Since Wonder Woman 3 is already in the works, I thought I’d do you a solid, Diana, and share with you some of the insights that American women have gained since 1984. Hopefully, you will be able to fast-forward on the female empowerment journey before you start shooting the next film. Here goes:
1. You can’t the save the world until you save yourself.
I get that an unresolved past is kind of a superhero thing, but the trope is broke. Your mom disappeared when you were a little kid to “save the world” and how did that work out? Does the world seem saved to you? No. Instead, she burned into your psyche that anyone you love and depend on in the universe will ultimately abandon you in order to save strangers who won’t appreciate it, turn on them, and ultimately screw the place up even more so that their offspring can repeat the cycle of dysfunction. Co-dependent no more!
It’s time to break the cycle by setting some boundaries, Diana. When a narcissistic televisual-capitalist tries to take over the world, is it really necessary for you to jump in an invisible plane and jet over to the Middle East to confront him? Instead, consider taking some “me time” to ask yourself: What does Diana need? (See #2, below, before you answer that because it’s not your deadish boyfriend.)

2. It’s clinical depression, not a missing boyfriend.
You rarely go out socially, you have no close friends, things that used to spark joy like lassoing crooks at the mall leave you feeling listless and sad. I know you think it is because you have been missing your boyfriend for decades. And that may have been what started this cycle. But what you suffer from, Diana, isn’t lonely girl syndrome. It’s clinical depression. You are only two years away from the beginning of a pharmaceutical and cultural breakthrough.
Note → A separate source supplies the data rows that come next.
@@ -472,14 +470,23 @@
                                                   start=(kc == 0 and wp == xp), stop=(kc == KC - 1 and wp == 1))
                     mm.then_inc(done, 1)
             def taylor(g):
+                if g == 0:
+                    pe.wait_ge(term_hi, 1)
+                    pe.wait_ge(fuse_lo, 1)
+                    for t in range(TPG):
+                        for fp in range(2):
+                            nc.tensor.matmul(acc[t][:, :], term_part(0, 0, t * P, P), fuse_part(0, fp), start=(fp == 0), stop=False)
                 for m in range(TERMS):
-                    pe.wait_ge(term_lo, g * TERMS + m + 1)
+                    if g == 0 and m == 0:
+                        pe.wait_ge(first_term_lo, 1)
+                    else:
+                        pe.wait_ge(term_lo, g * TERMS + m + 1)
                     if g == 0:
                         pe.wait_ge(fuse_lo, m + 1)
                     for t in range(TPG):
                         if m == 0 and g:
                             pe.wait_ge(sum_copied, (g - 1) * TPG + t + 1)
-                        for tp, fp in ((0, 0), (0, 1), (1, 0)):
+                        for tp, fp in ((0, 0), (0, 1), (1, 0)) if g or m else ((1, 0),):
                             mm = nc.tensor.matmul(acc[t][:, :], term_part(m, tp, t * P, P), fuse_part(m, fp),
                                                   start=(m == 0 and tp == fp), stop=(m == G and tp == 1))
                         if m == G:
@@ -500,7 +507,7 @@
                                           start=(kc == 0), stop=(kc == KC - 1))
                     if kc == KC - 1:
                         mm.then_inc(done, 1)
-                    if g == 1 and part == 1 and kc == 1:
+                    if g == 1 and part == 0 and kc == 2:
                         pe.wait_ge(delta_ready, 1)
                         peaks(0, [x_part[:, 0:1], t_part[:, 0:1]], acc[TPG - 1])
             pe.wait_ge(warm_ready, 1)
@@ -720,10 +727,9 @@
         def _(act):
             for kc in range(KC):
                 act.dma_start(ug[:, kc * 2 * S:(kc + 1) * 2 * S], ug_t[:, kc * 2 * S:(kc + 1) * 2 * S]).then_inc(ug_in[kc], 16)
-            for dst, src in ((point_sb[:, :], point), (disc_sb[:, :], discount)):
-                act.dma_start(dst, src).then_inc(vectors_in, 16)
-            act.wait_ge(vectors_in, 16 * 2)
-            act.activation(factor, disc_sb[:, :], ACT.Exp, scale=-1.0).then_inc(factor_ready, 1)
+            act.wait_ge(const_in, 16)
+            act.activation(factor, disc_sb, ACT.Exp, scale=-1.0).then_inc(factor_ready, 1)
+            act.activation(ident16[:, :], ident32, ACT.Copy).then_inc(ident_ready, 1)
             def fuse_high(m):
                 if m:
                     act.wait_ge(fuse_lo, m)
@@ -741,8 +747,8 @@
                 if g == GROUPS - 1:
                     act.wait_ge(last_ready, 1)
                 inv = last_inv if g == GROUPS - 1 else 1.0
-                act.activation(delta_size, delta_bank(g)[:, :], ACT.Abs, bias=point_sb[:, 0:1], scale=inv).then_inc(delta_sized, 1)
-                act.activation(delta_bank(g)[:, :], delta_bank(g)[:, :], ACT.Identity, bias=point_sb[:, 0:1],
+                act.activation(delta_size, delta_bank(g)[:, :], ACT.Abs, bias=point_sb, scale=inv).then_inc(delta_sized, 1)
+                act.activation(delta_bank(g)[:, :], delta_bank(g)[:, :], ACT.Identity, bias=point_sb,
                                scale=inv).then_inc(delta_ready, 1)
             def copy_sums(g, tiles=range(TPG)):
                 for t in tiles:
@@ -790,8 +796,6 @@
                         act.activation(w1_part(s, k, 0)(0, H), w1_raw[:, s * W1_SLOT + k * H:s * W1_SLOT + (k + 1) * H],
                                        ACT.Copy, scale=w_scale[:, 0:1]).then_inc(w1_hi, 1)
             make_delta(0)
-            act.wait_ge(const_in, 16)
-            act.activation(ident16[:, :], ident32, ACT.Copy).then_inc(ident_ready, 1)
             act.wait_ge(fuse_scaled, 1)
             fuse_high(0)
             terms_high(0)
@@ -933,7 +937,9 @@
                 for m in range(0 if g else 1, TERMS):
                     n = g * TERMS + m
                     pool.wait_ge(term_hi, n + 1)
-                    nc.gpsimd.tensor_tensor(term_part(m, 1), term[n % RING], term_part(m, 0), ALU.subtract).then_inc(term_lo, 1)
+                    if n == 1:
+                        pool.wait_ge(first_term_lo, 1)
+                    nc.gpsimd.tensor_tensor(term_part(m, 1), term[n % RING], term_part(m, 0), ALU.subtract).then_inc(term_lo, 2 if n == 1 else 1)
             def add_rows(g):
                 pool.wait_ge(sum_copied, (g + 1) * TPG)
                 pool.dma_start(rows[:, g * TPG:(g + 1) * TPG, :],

When Prozac hits the market in 1986, people will stop hiding their depression and be able to seek out treatment.
Stigma around mental illness is one of the leading reasons people don’t seek out treatment. You are a superhero! You battle stereotypes and cultural oppression! Don’t displace your real mental health needs onto a false narrative of lost love. Get the help you deserve.
Want to learn more? Check out this ad for Zoloft, another anti-depressant from 2001:
3. It’s your invisible jet, so fly it.
As a kid, you fearlessly leapt onto the back of racing stallions and dove from great heights into the open sea. Hell girl, you even defied General Antiope! But by 1984, when your ghostish pilot boyfriend shows up, you take the passenger seat of life? And then you gaze out the “windows” while he weaves elementary-school-level poetry about being one with the air?
Wake up! You are a m-f-ing superhero! Get behind the controls and fly that plane! I hate to play the comic-geek-origins-card, but don’t you remember that your mother originally gifted you that plane when you set off for the WWII version of “Man’s World”? You were able to use your tiara to make the jet appear and control the plane with your mind. So why would you just hand your ride over to Steve? If you think it’s going to get him to love you enough to stay in 1984, please see advice item #1, above.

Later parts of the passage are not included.